(BRIEF) From the top of the records below down to the line containing "with an assert.", reproduce every line exactly.

[EXERCISE MATERIALS — start]

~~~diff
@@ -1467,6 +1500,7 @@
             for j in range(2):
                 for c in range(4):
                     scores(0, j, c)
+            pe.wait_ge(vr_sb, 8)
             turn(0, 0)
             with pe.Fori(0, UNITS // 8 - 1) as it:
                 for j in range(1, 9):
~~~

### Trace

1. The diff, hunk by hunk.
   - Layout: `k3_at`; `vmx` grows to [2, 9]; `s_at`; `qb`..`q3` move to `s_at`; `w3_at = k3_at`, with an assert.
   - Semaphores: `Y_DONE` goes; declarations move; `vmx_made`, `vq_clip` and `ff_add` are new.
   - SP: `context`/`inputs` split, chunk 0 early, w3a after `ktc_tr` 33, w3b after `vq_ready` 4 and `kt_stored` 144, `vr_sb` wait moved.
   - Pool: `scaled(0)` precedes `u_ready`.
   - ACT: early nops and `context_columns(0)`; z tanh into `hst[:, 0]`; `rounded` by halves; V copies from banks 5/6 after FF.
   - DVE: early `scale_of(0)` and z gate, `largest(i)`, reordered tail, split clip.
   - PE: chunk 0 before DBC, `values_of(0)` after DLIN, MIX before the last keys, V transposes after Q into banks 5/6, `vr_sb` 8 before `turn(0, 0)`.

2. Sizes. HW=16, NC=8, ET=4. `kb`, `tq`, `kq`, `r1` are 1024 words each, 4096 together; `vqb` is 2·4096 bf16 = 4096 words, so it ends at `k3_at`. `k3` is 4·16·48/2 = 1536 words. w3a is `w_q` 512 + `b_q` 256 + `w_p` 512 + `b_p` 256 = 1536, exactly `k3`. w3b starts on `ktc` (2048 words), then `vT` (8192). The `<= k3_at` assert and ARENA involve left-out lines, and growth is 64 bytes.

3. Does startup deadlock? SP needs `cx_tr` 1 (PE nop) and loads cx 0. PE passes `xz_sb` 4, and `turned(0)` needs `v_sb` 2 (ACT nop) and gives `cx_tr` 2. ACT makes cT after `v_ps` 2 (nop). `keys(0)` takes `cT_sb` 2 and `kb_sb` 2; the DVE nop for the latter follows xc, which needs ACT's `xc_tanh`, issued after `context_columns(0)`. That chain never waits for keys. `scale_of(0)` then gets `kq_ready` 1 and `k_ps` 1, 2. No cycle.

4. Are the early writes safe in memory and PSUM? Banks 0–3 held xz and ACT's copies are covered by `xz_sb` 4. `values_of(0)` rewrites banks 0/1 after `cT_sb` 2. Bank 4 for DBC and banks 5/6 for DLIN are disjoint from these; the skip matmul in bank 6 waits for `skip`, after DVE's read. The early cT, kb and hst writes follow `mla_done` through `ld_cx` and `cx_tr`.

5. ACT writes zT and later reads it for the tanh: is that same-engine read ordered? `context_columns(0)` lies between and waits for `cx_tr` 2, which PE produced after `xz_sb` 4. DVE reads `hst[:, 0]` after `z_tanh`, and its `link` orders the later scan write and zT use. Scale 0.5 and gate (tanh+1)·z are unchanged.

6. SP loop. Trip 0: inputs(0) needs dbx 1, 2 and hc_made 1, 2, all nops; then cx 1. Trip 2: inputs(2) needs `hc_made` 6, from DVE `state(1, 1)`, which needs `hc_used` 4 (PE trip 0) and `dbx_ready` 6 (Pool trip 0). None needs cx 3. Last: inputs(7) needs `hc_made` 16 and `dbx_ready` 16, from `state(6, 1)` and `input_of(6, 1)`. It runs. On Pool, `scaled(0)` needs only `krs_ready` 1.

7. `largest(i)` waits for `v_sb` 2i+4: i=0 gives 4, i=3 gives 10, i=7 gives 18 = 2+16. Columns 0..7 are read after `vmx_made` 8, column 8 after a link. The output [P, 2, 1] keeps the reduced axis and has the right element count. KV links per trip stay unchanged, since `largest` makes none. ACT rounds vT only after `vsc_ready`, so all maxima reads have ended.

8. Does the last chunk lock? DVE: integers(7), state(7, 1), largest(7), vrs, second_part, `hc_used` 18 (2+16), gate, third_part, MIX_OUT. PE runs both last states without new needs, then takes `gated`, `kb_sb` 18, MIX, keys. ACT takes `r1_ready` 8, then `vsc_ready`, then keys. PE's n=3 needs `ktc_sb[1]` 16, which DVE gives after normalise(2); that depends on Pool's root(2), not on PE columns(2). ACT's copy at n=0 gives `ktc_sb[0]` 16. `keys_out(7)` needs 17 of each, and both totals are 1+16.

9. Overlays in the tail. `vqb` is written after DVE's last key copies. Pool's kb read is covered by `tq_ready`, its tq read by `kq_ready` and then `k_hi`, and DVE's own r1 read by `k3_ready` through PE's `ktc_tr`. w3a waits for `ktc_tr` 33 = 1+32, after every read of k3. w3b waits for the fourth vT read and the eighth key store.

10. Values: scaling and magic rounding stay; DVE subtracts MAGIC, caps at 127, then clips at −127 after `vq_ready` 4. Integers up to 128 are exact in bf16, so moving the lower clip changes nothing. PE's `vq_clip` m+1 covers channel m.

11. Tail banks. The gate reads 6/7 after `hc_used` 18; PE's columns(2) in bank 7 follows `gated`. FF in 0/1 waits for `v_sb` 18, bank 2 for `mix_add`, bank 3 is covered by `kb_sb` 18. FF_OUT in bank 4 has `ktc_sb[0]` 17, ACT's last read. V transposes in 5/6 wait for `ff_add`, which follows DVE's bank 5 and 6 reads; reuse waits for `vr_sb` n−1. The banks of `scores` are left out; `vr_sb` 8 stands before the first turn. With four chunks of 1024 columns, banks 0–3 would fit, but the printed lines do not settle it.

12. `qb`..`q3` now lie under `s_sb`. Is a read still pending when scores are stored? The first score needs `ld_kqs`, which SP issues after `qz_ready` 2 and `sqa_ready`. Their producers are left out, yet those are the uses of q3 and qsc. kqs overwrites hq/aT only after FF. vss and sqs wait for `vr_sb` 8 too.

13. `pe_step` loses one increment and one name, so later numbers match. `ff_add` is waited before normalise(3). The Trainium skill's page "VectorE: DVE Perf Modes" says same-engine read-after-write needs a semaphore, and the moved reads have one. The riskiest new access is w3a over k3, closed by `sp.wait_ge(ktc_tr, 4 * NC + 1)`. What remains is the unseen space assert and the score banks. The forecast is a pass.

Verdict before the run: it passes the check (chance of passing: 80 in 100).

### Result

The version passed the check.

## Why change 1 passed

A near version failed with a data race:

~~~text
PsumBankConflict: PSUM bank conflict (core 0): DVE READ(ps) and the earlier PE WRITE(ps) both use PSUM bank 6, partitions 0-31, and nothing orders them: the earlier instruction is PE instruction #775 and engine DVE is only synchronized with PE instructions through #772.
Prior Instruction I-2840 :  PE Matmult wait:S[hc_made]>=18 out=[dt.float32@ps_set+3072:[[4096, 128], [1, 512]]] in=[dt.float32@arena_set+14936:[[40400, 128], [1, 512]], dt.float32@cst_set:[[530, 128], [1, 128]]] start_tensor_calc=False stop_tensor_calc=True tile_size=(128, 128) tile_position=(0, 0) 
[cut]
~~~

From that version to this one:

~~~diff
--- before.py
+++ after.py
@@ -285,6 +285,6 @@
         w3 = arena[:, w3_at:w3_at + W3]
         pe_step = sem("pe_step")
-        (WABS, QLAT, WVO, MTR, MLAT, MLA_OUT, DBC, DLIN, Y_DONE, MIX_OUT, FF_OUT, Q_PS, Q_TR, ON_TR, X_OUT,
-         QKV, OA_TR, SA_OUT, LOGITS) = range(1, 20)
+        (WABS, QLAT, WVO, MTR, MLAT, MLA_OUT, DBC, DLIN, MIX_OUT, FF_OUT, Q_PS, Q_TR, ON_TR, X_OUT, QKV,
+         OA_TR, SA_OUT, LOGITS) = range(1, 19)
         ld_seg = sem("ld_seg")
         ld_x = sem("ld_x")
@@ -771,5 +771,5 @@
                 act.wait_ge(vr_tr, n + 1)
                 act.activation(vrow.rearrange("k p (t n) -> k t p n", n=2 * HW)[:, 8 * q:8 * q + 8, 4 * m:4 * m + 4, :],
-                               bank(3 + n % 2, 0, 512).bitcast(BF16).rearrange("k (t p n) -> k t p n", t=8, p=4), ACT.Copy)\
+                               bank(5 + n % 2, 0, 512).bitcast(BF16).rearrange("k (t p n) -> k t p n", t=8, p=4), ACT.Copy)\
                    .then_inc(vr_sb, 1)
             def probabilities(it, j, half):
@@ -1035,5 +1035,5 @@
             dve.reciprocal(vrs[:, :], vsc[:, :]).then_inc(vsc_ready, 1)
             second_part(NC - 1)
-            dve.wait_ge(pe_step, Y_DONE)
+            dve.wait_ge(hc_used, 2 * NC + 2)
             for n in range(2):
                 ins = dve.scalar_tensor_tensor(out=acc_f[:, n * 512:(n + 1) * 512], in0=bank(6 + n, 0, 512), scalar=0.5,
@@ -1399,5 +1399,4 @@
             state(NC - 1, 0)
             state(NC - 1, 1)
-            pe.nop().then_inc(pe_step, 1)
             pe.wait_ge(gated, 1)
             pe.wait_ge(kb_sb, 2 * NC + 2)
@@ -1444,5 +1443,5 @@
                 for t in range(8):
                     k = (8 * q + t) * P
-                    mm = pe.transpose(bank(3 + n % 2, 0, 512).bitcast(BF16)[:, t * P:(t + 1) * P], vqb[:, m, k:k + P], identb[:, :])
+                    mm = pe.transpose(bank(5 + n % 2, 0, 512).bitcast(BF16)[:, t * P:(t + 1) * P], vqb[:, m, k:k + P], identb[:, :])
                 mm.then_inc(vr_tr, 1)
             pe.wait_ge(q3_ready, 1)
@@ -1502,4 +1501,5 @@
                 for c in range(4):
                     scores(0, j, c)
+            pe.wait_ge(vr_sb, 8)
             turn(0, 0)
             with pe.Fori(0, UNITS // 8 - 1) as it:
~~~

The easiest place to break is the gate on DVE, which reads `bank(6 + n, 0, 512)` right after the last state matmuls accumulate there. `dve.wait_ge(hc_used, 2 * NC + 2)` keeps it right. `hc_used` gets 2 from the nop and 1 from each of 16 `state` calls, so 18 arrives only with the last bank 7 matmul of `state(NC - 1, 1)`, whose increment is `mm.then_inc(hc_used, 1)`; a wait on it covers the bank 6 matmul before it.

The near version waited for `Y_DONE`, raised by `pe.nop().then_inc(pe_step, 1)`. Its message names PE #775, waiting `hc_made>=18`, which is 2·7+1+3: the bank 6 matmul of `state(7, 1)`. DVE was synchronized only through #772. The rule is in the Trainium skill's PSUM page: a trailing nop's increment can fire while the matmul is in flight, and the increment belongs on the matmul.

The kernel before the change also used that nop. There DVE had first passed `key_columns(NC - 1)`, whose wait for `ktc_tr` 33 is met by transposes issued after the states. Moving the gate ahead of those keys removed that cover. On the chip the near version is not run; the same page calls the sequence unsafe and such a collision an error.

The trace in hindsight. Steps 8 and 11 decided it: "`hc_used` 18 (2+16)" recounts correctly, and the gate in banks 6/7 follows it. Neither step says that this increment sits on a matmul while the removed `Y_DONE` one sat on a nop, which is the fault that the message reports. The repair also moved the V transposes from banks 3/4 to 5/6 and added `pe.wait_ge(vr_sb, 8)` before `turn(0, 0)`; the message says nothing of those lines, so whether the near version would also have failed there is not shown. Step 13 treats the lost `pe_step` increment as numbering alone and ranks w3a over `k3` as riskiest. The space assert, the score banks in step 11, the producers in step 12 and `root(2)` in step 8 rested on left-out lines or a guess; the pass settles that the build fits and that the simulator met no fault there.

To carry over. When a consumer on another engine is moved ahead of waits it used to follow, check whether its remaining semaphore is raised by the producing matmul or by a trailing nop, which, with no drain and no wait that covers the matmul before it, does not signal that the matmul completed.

[EXERCISE MATERIALS — finish]

(WRITTEN SOLUTION)
~~~diff
@@ -1467,6 +1500,7 @@
             for j in range(2):
                 for c in range(4):
                     scores(0, j, c)
+            pe.wait_ge(vr_sb, 8)
             turn(0, 0)
             with pe.Fori(0, UNITS // 8 - 1) as it:
                 for j in range(1, 9):
~~~

### Trace

1. The diff, hunk by hunk.
   - Layout: `k3_at`; `vmx` grows to [2, 9]; `s_at`; `qb`..`q3` move to `s_at`; `w3_at = k3_at`, with an assert.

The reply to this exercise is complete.